* Your instructions:
Identify every line in the records below that contains the word "five", and copy each of those lines.

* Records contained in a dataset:

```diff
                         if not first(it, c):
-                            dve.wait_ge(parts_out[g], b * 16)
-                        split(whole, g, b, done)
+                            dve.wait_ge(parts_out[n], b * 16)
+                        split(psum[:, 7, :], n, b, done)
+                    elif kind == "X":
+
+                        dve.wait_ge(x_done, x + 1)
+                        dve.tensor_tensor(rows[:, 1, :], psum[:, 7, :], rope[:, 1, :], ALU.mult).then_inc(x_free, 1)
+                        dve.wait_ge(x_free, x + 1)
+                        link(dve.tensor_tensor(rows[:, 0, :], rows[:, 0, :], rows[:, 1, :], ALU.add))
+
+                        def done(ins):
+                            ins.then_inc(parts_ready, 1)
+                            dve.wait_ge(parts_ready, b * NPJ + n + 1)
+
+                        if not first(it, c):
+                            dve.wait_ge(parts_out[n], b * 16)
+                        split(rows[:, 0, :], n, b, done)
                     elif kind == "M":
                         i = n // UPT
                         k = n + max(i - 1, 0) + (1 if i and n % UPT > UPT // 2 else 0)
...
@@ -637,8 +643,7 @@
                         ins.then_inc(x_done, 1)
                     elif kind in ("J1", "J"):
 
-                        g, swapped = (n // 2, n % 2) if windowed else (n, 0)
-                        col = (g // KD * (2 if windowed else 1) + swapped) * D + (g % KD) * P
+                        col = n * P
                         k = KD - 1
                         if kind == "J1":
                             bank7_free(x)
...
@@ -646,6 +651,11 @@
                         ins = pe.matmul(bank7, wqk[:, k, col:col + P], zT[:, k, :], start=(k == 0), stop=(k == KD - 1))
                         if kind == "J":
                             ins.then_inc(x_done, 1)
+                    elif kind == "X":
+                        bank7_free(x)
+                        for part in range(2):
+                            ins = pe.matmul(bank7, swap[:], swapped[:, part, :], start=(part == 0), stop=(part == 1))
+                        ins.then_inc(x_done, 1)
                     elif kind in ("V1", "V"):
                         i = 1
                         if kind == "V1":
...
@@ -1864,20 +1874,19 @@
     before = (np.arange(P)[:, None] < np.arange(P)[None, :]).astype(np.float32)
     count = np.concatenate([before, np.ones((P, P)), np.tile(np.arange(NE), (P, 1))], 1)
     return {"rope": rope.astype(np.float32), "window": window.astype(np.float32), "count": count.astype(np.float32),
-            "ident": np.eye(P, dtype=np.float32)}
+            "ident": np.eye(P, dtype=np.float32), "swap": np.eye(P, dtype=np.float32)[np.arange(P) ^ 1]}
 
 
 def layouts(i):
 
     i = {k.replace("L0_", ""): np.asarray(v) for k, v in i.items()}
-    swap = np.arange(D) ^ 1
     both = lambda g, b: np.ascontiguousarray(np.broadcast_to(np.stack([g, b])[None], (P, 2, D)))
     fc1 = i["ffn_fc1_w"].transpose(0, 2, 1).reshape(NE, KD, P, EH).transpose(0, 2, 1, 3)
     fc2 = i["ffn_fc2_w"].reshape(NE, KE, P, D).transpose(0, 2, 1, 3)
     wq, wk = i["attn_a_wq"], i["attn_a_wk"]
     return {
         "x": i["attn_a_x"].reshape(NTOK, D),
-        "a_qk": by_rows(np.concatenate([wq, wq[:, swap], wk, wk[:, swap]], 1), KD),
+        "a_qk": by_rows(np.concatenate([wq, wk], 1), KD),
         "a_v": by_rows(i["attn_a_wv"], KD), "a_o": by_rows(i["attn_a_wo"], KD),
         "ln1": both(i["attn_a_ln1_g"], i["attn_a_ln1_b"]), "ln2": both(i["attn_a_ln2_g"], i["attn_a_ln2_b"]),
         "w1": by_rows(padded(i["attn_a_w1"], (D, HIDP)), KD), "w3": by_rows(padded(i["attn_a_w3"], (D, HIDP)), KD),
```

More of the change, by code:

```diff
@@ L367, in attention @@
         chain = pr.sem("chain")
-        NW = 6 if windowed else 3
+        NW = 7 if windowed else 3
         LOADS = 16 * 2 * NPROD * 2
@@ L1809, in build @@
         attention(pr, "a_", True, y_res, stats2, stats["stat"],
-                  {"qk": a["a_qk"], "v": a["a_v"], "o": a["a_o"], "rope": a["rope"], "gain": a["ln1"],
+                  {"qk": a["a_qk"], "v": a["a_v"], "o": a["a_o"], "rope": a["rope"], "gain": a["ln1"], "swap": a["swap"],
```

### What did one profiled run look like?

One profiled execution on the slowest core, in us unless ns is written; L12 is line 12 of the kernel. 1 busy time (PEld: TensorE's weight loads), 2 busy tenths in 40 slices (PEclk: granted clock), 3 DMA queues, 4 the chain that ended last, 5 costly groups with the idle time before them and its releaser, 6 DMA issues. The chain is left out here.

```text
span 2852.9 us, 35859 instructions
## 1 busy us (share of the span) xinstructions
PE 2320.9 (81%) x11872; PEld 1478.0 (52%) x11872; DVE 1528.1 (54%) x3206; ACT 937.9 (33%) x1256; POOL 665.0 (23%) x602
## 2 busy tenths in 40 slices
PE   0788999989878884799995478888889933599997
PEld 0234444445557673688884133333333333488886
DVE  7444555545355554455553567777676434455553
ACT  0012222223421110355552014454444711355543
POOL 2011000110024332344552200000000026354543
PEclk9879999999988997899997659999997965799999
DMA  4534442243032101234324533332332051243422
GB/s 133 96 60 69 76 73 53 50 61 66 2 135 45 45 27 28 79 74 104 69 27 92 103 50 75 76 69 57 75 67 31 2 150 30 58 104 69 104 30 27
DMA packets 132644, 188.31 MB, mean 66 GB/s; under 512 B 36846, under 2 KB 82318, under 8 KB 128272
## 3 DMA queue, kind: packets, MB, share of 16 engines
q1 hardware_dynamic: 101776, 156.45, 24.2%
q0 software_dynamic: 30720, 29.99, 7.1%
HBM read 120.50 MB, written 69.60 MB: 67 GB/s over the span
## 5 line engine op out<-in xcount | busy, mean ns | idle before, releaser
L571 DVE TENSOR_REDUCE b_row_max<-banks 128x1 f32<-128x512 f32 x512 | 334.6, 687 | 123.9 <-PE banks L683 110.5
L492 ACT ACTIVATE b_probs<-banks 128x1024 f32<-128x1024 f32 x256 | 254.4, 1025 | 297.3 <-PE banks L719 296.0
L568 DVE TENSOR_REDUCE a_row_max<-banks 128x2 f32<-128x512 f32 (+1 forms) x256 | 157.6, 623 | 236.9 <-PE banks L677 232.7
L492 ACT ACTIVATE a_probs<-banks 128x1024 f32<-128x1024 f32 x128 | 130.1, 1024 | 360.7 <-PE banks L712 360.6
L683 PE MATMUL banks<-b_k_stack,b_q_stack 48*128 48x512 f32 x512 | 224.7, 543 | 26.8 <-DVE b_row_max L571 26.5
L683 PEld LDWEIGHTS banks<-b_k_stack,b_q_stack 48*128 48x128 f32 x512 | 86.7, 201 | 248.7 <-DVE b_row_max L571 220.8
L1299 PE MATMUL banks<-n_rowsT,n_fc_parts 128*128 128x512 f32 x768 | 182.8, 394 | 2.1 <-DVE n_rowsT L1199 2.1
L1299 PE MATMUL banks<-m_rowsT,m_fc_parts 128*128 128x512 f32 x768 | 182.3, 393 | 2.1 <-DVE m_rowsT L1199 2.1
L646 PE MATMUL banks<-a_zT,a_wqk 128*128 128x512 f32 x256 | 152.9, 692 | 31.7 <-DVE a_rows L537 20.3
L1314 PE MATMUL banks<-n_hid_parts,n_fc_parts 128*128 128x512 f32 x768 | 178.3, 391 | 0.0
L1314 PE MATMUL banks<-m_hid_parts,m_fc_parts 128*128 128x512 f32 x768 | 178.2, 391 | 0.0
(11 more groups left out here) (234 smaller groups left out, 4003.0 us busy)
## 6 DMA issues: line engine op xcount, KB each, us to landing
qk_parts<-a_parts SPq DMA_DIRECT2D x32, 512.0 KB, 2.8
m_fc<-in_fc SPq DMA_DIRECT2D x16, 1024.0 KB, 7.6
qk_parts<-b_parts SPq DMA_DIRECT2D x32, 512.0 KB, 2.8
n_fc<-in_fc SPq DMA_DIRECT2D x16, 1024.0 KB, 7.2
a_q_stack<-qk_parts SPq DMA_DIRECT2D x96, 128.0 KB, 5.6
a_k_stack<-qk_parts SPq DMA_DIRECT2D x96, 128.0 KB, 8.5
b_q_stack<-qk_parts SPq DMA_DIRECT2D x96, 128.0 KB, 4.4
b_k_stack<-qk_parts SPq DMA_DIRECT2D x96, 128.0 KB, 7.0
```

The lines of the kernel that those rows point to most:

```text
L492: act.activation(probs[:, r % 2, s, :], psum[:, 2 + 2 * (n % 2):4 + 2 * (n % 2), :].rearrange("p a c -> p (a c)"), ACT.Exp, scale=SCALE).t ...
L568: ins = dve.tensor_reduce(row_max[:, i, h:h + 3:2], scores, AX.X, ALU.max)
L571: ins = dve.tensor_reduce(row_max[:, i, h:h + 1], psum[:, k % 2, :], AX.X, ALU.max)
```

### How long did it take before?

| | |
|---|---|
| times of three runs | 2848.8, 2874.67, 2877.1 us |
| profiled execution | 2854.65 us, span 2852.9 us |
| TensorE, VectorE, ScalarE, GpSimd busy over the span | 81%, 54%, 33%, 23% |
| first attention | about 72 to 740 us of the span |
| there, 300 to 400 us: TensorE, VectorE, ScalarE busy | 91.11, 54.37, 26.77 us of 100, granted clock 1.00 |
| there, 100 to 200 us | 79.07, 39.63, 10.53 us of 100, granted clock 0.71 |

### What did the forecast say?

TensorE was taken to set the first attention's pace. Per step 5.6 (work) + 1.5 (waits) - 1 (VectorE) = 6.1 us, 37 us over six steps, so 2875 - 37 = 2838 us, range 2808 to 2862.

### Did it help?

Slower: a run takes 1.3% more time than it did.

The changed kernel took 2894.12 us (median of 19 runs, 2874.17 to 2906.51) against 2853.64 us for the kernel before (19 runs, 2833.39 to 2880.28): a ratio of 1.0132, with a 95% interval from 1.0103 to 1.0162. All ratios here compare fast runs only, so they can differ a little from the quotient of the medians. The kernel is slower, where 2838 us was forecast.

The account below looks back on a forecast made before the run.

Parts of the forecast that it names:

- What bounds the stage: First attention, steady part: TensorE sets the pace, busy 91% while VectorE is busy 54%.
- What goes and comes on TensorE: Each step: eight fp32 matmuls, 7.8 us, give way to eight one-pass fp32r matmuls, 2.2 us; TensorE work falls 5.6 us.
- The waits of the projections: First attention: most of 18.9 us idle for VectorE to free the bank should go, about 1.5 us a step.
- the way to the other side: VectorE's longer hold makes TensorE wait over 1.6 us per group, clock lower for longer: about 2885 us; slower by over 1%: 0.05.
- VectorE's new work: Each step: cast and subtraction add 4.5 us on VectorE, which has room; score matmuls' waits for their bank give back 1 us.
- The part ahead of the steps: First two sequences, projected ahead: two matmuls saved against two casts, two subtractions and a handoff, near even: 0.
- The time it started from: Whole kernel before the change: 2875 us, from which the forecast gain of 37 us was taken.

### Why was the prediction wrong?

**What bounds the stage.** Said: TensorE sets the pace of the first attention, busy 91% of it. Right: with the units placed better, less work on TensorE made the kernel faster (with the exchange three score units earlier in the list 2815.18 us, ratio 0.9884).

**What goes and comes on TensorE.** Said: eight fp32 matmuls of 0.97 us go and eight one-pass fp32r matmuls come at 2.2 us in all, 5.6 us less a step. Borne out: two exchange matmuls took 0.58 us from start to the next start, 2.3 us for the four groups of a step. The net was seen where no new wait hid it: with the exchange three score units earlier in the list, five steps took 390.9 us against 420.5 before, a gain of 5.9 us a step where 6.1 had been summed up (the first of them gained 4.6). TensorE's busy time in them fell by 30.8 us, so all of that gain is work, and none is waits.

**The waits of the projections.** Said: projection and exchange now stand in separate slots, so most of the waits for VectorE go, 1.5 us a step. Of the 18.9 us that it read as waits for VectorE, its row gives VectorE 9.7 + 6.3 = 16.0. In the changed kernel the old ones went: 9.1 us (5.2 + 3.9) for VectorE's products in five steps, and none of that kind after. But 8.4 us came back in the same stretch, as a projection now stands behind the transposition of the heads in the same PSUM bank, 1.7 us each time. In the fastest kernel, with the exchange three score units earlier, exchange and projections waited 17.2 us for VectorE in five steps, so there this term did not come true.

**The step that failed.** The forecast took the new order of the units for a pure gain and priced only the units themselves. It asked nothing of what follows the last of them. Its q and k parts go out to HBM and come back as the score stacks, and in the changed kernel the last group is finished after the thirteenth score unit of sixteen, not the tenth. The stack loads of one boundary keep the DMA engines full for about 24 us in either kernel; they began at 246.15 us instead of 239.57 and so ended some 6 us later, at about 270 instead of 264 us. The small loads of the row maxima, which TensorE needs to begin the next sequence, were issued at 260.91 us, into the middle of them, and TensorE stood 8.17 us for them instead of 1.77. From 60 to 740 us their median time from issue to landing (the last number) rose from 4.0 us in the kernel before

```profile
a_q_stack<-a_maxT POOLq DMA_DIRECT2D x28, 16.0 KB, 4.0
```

* Completed task:
**What goes and comes on TensorE.** Said: eight fp32 matmuls of 0.97 us go and eight one-pass fp32r matmuls come at 2.2 us in all, 5.6 us less a step. Borne out: two exchange matmuls took 0.58 us from start to the next start, 2.3 us for the four groups of a step. The net was seen where no new wait hid it: with the exchange three score units earlier in the list, five steps took 390.9 us against 420.5 before, a gain of 5.9 us a step where 6.1 had been summed up (the first of them gained 4.6). TensorE's busy time in them fell by 30.8 us, so all of that gain is work, and none is waits.
**The waits of the projections.** Said: projection and exchange now stand in separate slots, so most of the waits for VectorE go, 1.5 us a step. Of the 18.9 us that it read as waits for VectorE, its row gives VectorE 9.7 + 6.3 = 16.0. In the changed kernel the old ones went: 9.1 us (5.2 + 3.9) for VectorE's products in five steps, and none of that kind after. But 8.4 us came back in the same stretch, as a projection now stands behind the transposition of the heads in the same PSUM bank, 1.7 us each time. In the fastest kernel, with the exchange three score units earlier, exchange and projections waited 17.2 us for VectorE in five steps, so there this term did not come true.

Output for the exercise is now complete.